A atuação ocorreu após o candidato pedir liminar para obrigar PF a registrá-lo no curso de formação de vigilantes, necessário ao exercício da profissão. Ele alegava que teve o registo negado por ter sido condenado em processos em curso na 1ª Vara Criminal do Paranoá e na 5ª Vara Criminal da Circunscrição Especial Judiciária de Brasília.

Contudo, a Procuradoria-Regional da União da 1ª Região (PRU1) demonstrou a legalidade da medida adotada pela PF. Os advogados da União ressaltaram que a decisão de primeira instância já havia reconhecido que o inciso VI do artigo 16 da Lei nº 7.102/83 exige que o interessado em exercer a profissão de vigilante não pode ter antecedentes criminais registrados, desde que tenha decorrido de sentença penal condenatória com trânsito em julgado, como no caso.

A PRU1 destacou que, apesar de as penas impostas ao autor da ação terem sido cumpridas, ainda não houve a necessária reabilitação na forma prevista no artigo 94 do Código Penal para eliminar o registro de antecedentes criminais.

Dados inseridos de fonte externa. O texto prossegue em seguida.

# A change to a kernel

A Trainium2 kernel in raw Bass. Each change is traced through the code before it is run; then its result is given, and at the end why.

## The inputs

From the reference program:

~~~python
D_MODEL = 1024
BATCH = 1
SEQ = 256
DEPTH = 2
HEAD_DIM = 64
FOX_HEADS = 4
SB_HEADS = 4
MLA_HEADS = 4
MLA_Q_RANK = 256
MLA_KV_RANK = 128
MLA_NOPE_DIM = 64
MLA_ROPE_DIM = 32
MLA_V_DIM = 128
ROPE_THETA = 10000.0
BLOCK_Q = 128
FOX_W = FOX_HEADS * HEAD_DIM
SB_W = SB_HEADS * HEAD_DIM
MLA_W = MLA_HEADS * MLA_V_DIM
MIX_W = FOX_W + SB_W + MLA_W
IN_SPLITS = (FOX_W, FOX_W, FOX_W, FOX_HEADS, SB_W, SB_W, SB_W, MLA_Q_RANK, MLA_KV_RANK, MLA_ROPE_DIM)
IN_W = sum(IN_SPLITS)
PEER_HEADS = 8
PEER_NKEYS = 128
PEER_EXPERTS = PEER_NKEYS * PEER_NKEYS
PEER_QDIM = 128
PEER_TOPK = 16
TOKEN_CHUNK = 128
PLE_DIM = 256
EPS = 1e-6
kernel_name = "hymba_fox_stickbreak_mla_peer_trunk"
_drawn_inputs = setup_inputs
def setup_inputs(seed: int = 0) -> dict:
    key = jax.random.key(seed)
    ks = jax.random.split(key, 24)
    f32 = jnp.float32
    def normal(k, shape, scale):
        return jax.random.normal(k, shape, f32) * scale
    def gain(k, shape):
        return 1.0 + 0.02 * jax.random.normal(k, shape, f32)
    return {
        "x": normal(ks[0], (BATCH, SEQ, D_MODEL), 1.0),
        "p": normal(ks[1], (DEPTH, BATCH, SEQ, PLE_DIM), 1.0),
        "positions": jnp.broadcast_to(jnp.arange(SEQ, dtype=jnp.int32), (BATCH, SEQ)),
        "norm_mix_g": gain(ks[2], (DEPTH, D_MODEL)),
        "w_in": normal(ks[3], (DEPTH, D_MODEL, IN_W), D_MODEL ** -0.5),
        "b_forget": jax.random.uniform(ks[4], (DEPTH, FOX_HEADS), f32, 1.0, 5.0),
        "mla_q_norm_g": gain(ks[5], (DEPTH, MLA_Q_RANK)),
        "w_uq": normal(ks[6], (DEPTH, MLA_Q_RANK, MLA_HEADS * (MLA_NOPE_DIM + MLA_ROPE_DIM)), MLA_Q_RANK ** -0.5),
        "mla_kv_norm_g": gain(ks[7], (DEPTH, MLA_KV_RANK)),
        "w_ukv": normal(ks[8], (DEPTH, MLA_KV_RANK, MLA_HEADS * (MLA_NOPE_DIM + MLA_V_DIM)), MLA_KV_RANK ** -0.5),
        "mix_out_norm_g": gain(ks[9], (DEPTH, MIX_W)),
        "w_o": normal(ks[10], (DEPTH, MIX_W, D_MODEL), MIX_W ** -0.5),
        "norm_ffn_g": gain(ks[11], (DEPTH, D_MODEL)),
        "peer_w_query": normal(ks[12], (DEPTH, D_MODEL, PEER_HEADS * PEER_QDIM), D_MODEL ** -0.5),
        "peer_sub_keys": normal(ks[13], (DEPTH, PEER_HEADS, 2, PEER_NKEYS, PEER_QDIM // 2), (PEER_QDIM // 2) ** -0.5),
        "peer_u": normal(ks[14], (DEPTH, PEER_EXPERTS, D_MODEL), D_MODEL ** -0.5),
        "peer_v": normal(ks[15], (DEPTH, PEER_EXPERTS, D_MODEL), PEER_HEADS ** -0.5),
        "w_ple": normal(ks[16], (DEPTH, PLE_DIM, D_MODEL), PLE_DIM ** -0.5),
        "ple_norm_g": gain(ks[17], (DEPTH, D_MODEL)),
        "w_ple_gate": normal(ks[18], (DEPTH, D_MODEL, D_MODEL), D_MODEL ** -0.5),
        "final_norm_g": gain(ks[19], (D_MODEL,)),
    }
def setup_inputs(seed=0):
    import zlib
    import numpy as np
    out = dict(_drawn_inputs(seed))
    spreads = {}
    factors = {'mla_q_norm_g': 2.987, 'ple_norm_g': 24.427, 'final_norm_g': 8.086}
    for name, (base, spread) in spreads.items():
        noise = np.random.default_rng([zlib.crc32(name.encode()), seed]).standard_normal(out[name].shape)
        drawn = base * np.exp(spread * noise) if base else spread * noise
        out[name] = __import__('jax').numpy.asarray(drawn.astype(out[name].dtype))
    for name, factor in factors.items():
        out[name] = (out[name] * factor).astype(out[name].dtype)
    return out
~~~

De acordo com a Advocacia-Geral, essa condição é imprescindível para a homologação do curso de reciclagem de vigilantes e só pode ser requerida após dois anos da extinção da pena.

O TRF1 acolheu os argumentos da AGU e confirmou a sentença da primeira instância. “Apesar de extinta a punibilidade pelo cumprimento integral das penas impostas ao apelante, não foi comprovado se houve a necessária reabilitação, que é a forma prevista em lei para eliminar o registro de antecedentes criminais – condição imprescindível para a homologação do curso de reciclagem de vigilantes”, assinalaram os magistrados.

Ref.: Processo n° 0022094-73.2011.4.01.3400/DF – TRF1.